La jurisprudence apporte quelques éclairages complémentaires, à exploiter néanmoins avec modération : assez récente, elle n'est pas encore stable. Elle certifie toutefois que l'employeur doit avoir prévenu ses employés de la mise en place d'outils informatiques de surveillance s'il veut utiliser des informations numériques à caractère privé dans un conflit avec l'un de ses employés. Cette surveillance ne saurait s'exercer pour le plaisir : « Les moyens de surveillance mis en oeuvre doivent être proportionnels à l'activité du salarié et à ses responsabilités dans l'entreprise », rappelle l'avocat Bertrand Nouel. De plus, le courrier électronique est considéré en France comme une correspondance privée. Il ne peut donc être ouvert impunément.
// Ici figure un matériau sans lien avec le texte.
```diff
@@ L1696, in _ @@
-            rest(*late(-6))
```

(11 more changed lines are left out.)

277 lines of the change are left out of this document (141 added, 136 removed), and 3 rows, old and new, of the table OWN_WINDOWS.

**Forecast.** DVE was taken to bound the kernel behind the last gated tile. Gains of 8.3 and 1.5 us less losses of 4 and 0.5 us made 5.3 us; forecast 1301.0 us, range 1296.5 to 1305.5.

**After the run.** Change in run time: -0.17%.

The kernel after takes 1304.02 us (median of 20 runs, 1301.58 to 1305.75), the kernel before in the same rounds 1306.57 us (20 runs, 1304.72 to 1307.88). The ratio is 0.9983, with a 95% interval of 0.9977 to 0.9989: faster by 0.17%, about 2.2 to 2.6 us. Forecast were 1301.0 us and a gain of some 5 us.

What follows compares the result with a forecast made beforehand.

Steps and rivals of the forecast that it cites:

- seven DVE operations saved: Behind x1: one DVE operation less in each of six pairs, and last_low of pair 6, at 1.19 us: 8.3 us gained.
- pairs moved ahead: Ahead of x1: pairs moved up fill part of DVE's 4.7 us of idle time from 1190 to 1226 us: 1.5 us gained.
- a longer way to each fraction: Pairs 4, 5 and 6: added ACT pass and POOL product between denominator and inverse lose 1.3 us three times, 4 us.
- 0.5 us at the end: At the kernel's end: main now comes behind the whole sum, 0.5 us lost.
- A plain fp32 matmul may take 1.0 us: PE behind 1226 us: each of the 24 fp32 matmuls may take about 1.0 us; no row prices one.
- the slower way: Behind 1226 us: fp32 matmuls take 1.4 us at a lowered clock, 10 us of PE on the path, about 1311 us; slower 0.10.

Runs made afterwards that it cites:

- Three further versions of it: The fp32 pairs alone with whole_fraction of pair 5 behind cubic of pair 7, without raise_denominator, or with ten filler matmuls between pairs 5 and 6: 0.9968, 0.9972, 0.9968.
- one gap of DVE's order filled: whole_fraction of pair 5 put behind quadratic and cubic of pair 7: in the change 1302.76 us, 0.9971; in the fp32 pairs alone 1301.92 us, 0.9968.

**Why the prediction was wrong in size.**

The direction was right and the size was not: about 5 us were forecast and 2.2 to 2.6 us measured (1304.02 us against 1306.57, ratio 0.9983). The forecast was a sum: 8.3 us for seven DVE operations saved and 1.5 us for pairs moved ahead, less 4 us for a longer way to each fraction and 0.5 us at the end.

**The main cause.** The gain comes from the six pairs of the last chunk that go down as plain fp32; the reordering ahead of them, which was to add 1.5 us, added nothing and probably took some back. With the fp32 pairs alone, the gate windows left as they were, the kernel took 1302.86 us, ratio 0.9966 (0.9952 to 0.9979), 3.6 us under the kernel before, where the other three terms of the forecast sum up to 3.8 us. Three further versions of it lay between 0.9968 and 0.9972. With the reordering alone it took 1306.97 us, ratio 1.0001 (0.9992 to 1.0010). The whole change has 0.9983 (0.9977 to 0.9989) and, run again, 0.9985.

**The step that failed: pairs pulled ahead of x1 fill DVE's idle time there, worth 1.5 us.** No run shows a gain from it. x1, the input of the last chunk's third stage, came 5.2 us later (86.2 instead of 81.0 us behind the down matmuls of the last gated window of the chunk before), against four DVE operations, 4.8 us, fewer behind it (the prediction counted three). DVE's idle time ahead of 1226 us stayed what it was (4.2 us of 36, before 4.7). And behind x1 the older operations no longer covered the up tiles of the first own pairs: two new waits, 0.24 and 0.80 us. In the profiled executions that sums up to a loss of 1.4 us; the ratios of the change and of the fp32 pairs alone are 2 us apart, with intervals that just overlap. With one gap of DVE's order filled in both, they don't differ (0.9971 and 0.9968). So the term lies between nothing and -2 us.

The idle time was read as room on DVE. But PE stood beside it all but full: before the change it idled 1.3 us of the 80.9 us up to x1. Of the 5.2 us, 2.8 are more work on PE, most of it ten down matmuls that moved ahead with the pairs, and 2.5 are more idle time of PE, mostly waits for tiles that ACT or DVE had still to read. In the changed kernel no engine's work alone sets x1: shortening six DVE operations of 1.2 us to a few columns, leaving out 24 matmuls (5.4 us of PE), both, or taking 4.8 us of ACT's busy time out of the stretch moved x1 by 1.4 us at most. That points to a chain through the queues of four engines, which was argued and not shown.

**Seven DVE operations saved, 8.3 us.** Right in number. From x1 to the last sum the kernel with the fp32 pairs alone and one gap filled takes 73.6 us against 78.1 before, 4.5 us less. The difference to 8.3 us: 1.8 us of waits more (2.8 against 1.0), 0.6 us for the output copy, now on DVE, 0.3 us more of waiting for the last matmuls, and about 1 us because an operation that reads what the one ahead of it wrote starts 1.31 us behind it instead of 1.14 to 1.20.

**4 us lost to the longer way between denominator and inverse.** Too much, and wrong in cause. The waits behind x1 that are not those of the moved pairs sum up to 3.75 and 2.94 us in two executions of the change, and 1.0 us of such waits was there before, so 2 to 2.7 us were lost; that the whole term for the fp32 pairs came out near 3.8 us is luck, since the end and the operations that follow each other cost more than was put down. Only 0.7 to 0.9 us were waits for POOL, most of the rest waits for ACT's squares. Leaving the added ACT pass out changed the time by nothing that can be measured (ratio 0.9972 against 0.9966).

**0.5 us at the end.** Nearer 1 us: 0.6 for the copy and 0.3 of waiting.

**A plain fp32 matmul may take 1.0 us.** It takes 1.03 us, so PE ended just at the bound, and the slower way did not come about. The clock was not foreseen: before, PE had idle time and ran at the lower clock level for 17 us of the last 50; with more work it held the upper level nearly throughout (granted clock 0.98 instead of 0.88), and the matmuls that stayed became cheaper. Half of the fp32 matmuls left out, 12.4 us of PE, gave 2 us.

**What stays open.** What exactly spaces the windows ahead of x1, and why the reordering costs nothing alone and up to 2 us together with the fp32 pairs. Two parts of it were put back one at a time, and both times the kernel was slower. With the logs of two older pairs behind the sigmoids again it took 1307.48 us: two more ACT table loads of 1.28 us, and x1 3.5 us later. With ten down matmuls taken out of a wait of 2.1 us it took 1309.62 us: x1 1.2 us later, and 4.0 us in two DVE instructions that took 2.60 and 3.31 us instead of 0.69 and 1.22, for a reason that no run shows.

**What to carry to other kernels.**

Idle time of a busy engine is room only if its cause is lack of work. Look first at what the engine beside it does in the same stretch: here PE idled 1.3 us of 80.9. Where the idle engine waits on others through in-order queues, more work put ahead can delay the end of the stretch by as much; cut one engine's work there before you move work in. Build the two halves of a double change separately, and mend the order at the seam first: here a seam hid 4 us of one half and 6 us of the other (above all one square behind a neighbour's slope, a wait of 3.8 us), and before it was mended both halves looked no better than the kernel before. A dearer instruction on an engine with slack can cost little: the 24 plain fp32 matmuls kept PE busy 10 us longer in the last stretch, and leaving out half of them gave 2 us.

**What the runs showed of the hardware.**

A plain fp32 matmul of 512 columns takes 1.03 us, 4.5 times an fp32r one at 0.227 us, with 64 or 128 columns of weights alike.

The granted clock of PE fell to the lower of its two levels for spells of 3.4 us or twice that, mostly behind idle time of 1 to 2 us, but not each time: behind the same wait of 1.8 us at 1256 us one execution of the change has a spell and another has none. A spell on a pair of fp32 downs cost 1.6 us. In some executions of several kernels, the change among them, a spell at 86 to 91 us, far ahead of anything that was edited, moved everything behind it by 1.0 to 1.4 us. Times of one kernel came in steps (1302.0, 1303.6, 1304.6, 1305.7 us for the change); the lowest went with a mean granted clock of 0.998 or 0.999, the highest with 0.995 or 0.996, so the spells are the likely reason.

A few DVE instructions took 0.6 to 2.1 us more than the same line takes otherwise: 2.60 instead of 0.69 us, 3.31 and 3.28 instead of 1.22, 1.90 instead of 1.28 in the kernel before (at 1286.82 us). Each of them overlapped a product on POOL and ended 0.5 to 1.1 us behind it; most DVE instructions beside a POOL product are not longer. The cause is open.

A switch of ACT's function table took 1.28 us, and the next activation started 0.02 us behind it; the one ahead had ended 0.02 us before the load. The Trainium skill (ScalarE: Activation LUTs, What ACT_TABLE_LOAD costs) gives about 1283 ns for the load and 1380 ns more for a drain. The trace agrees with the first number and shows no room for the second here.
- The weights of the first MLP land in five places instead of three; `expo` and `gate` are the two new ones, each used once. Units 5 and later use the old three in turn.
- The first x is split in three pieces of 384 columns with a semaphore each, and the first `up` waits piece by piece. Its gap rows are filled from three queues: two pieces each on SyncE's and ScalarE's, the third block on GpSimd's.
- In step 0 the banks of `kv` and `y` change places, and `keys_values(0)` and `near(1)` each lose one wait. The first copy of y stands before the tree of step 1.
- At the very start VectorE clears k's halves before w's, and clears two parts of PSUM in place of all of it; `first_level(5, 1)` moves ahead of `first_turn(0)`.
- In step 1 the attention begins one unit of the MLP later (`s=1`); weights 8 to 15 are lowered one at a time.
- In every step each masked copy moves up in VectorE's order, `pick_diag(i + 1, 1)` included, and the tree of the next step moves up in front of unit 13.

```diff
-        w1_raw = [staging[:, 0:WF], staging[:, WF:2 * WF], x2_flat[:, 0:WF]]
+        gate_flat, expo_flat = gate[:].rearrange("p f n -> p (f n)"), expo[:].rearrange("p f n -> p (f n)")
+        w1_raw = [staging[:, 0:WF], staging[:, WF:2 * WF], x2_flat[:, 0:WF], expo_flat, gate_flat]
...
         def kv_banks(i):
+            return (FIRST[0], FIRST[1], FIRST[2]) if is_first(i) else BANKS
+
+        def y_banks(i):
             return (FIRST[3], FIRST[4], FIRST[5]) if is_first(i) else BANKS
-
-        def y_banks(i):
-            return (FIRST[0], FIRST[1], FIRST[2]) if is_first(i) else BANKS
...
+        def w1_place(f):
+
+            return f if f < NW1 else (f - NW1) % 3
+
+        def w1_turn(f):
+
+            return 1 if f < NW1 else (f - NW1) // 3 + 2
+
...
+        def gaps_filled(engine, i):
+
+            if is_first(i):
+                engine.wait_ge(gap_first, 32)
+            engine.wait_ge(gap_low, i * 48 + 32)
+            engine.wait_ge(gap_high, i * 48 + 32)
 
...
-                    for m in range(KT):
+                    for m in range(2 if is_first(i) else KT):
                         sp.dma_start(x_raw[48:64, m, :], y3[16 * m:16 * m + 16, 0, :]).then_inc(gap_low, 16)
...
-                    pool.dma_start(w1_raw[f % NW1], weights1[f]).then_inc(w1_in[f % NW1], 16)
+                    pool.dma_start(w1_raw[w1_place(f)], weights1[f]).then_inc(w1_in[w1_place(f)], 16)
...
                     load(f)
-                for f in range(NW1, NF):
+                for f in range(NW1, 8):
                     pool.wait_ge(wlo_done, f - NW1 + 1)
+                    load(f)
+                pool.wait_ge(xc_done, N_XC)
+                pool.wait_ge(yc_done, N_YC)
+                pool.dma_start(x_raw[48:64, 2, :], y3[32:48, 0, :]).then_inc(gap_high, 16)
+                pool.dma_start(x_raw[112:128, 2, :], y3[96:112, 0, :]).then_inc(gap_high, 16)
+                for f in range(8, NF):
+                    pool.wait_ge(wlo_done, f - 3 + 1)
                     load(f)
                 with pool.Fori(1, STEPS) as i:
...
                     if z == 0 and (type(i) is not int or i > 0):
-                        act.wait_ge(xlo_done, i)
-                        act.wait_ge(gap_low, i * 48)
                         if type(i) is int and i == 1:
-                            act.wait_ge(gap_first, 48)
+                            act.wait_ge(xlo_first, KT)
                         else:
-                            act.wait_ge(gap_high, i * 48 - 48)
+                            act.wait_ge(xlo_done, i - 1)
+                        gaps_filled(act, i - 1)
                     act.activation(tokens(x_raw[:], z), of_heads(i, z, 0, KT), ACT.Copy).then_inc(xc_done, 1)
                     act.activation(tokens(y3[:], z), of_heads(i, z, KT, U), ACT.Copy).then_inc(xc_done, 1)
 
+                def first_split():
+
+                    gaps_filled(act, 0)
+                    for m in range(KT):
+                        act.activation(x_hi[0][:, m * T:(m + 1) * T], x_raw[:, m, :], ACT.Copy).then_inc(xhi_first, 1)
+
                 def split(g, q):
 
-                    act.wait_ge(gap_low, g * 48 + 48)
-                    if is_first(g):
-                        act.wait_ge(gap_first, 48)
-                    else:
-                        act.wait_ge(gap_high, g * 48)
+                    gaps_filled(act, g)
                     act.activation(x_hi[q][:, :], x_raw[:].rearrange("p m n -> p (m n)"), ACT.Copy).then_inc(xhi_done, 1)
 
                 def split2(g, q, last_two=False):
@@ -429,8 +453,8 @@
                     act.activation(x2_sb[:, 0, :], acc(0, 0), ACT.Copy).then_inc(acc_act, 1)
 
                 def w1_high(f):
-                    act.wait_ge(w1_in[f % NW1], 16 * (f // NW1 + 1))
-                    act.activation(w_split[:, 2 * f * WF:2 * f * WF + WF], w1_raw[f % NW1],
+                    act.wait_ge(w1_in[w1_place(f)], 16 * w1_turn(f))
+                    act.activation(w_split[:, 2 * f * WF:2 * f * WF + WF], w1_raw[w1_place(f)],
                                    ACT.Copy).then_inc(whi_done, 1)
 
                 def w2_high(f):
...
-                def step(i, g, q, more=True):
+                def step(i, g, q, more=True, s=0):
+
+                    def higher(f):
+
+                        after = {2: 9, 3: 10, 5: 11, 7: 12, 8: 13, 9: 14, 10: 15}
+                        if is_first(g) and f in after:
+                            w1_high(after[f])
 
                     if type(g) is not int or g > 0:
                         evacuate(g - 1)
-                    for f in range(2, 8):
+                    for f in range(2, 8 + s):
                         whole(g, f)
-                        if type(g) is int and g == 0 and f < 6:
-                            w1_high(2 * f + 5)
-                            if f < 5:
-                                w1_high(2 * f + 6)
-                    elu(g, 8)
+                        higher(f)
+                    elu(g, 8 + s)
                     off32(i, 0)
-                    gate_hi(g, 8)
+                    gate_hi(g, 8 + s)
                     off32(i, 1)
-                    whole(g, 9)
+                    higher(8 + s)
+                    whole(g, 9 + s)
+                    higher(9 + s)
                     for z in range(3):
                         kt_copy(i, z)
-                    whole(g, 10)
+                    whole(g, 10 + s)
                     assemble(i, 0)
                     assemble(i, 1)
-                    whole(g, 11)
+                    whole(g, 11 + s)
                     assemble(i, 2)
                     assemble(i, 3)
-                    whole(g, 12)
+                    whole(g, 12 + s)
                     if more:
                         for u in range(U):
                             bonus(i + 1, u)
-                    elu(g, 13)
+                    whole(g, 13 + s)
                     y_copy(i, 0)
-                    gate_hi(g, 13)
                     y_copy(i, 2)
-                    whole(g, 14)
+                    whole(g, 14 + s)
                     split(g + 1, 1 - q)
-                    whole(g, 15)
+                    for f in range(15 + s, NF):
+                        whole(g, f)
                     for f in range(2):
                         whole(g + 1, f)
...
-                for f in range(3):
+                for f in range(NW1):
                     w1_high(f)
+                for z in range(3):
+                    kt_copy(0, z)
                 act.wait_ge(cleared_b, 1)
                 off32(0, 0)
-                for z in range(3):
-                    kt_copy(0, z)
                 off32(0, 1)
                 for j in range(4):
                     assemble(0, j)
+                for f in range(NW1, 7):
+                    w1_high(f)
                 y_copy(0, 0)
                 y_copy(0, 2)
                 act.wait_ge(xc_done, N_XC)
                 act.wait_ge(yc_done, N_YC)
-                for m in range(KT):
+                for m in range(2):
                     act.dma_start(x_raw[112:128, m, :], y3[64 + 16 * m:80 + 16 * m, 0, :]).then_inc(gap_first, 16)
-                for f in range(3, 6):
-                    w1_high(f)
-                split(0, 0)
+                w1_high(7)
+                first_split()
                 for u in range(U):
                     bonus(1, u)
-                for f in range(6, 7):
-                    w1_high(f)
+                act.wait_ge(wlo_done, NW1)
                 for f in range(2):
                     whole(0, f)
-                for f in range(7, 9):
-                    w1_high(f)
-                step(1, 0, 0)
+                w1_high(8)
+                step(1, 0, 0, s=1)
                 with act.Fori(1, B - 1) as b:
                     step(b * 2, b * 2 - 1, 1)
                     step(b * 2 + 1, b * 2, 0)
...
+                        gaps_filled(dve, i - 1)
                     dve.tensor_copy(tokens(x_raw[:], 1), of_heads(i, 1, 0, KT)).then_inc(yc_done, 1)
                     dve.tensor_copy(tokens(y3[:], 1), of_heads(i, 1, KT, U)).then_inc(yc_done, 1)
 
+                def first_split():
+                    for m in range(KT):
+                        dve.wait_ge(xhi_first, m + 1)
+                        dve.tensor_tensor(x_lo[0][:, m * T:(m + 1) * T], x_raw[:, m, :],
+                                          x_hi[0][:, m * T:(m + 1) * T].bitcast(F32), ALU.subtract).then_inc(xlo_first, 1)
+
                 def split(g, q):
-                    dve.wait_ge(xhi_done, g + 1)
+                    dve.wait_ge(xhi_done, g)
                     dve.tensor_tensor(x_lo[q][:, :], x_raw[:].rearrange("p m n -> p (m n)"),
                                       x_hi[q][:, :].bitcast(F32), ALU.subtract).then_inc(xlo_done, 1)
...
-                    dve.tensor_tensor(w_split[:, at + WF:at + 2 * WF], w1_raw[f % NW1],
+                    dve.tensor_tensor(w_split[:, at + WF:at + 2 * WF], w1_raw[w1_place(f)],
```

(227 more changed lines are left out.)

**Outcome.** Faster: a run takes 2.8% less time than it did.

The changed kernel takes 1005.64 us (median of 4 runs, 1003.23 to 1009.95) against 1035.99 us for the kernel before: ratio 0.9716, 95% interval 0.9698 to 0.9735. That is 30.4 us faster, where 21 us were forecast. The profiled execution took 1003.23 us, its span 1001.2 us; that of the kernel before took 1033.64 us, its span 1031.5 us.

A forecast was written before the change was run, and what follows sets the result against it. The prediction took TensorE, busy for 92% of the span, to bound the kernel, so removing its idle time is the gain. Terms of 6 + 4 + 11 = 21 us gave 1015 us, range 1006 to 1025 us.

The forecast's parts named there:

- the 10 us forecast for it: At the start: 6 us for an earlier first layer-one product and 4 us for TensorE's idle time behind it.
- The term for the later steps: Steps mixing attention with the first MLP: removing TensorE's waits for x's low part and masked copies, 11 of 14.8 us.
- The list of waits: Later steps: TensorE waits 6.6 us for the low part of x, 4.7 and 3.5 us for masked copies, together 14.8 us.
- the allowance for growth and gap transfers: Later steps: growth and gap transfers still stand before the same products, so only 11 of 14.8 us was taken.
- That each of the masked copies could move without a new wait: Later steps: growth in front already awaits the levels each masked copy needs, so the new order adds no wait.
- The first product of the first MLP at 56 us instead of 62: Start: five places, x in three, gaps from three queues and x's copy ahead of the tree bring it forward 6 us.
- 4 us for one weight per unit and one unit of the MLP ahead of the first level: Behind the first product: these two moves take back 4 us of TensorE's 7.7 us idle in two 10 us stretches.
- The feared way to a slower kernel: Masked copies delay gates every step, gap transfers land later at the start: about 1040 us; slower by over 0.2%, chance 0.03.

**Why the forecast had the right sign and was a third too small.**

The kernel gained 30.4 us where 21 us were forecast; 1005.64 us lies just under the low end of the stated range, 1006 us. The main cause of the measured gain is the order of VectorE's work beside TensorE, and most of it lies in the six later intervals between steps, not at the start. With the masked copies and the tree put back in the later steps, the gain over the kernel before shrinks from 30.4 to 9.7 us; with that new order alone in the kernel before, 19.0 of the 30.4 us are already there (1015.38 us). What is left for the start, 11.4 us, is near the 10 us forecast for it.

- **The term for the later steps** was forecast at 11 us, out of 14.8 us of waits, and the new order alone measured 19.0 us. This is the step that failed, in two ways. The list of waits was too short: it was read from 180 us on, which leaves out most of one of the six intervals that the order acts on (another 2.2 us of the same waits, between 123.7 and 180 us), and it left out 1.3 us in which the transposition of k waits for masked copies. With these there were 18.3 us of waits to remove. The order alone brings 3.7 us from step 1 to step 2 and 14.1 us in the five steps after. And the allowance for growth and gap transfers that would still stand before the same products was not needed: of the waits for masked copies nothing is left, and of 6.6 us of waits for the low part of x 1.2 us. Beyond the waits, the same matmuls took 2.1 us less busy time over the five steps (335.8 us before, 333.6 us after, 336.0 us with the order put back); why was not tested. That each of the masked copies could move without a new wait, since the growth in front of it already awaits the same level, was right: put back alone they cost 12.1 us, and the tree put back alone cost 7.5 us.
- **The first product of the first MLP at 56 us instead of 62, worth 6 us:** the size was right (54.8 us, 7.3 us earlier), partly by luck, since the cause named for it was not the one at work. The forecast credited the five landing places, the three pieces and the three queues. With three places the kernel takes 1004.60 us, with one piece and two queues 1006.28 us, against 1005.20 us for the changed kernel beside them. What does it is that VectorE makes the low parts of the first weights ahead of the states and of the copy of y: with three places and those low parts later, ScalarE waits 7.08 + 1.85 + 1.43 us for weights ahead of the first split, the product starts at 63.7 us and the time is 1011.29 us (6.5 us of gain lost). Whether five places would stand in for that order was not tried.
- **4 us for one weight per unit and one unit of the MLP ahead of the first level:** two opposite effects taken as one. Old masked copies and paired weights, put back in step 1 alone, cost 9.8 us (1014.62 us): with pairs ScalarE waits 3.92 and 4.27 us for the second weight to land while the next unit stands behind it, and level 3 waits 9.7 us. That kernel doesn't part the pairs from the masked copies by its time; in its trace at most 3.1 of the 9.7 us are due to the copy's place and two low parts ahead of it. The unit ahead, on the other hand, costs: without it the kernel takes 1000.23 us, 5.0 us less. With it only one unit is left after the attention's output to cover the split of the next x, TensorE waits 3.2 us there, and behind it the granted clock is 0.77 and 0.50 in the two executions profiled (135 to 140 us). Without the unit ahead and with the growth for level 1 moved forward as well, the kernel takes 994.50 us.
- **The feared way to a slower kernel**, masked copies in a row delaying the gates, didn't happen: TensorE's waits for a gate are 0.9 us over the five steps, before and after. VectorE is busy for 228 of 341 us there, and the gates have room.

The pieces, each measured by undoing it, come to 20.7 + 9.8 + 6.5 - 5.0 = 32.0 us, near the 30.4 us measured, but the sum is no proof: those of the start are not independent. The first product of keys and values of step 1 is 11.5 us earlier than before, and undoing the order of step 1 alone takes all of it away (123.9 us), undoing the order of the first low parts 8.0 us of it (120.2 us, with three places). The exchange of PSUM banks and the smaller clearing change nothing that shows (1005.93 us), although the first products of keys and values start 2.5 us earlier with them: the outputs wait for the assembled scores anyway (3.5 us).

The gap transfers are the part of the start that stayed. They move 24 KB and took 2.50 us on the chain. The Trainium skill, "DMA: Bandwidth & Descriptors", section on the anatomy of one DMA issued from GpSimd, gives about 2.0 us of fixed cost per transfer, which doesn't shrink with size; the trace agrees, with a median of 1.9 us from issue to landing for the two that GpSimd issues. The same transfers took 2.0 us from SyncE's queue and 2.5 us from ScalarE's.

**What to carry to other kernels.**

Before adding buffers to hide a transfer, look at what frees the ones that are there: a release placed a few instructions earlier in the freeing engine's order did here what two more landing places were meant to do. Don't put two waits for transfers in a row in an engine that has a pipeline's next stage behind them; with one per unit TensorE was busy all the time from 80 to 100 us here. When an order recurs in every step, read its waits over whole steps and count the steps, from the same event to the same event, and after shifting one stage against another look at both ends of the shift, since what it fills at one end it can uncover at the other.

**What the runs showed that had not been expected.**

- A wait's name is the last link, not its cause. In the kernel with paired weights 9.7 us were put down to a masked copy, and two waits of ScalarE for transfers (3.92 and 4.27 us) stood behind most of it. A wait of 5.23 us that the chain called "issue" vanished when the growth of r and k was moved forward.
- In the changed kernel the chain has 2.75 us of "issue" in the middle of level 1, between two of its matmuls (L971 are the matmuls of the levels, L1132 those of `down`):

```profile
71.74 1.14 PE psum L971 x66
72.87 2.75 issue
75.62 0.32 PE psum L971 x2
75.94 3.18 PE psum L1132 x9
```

L'employeur peut surveiller l'usage des outils informatiques à condition d'avoir prévenu les salariés et les délégués du personnel (article L. 432-2-1 du Code du travail et article 121-8).
C'est un peu une redite de l'arrêt Nikon d'octobre 2001. Début août 1999, un dessinateur de la société Nycomed Amersham Medical System (aujourd'hui CathNet-Science), spécialisée dans le matériel et les accessoires médicaux, était licencié pour faute grave. Motif : l'employeur avait trouvé sur son ordinateur un dossier personnel contenant des documents sans aucun rapport avec son travail. Une fouille motivée par la découverte de photos érotiques dans le tiroir du bureau de ce même employé, absent à ce moment-là.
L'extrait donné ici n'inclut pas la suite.